Laura Bulgariu I don't have ion-selective on hand at the moment. I am aware also that ion selective might have interference due to other ions but not sure which!

If you can send me data over turbidimetric method & spectrophotometric method, I would appreciate it.

For Cu(II) determination, please see the paper: Article SPECTROPHOTOMETRIC DETERMINATION OF Cu(II), Co(II) AND Ni(II...

The turbidimetric method for Ag (I) ion analysis will be sent later, after the English translation.

Dear Mona, maybe a bit exotic..but NMR based chelatometry does also work (see enclosed poster-pdf)...good luck

Alfred

Do you want to measure this in the same solution ?

What complexes do you have in solution ?

Do you have other metals tin there ? what pH ?

This is not an easy question !

The easiest approach is to compare analyses of total element (ICP-MS) with colorimetric measurements of the complexe(s). But this works only in case where you have only one complex, or non overlaping ones.

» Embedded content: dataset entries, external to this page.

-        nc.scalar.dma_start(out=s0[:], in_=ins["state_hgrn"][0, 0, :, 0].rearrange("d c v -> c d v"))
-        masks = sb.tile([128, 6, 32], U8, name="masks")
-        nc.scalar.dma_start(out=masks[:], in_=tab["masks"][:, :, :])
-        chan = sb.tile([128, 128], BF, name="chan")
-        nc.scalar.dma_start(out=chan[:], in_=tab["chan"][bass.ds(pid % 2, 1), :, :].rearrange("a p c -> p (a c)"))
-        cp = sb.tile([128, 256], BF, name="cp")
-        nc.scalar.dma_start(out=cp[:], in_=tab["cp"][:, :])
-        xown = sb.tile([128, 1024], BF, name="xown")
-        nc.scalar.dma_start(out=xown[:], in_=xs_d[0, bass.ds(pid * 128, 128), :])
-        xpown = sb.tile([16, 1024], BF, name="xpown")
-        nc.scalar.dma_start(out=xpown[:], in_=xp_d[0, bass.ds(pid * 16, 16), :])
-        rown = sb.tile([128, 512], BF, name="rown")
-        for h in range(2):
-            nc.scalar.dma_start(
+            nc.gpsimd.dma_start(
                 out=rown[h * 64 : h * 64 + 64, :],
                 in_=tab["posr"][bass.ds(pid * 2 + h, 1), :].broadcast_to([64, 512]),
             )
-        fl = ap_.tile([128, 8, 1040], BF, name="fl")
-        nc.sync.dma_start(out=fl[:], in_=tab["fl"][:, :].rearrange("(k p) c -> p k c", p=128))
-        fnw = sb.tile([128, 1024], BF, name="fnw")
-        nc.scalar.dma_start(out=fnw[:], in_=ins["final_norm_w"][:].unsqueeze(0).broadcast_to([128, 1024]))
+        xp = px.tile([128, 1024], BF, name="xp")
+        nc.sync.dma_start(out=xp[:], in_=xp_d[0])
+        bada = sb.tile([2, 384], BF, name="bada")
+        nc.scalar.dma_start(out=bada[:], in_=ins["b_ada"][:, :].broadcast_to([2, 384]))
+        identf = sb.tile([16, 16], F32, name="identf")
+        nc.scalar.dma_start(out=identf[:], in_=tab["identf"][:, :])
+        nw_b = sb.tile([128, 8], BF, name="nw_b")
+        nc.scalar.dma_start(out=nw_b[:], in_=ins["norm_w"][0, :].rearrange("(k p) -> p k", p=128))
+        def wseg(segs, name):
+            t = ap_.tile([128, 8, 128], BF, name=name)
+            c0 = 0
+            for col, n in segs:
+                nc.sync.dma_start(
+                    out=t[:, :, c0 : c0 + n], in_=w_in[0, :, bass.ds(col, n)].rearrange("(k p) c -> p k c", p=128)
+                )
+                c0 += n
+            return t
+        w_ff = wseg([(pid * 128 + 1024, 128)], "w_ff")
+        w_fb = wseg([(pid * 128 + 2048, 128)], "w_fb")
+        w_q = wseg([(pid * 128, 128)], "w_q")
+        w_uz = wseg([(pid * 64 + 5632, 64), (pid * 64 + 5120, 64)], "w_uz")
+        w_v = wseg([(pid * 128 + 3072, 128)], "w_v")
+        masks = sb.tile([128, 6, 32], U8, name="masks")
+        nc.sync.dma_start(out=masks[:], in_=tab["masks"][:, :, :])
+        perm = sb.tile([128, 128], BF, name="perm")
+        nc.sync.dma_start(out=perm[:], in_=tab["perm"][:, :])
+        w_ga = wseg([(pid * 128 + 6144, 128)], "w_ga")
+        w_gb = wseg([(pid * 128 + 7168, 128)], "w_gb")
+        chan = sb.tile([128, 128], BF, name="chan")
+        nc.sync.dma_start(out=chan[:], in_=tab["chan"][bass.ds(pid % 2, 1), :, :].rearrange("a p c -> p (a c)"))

ISE have known selectivities towards other ions, ie you can take their selectivity into account when choosing the type of ISE. But more important: "free ions" per se do not exist in solution. The theoretical description by the Nernst equation is strictly valid only for highly diluted solutions (10-6M), the more ions there are the more Dipole-Dipole interactions become relevant. I want to rephrase your question: you are interested in the binding constant of ions in a specific system. The specific binding energy is a function of the type and amount of the counterions.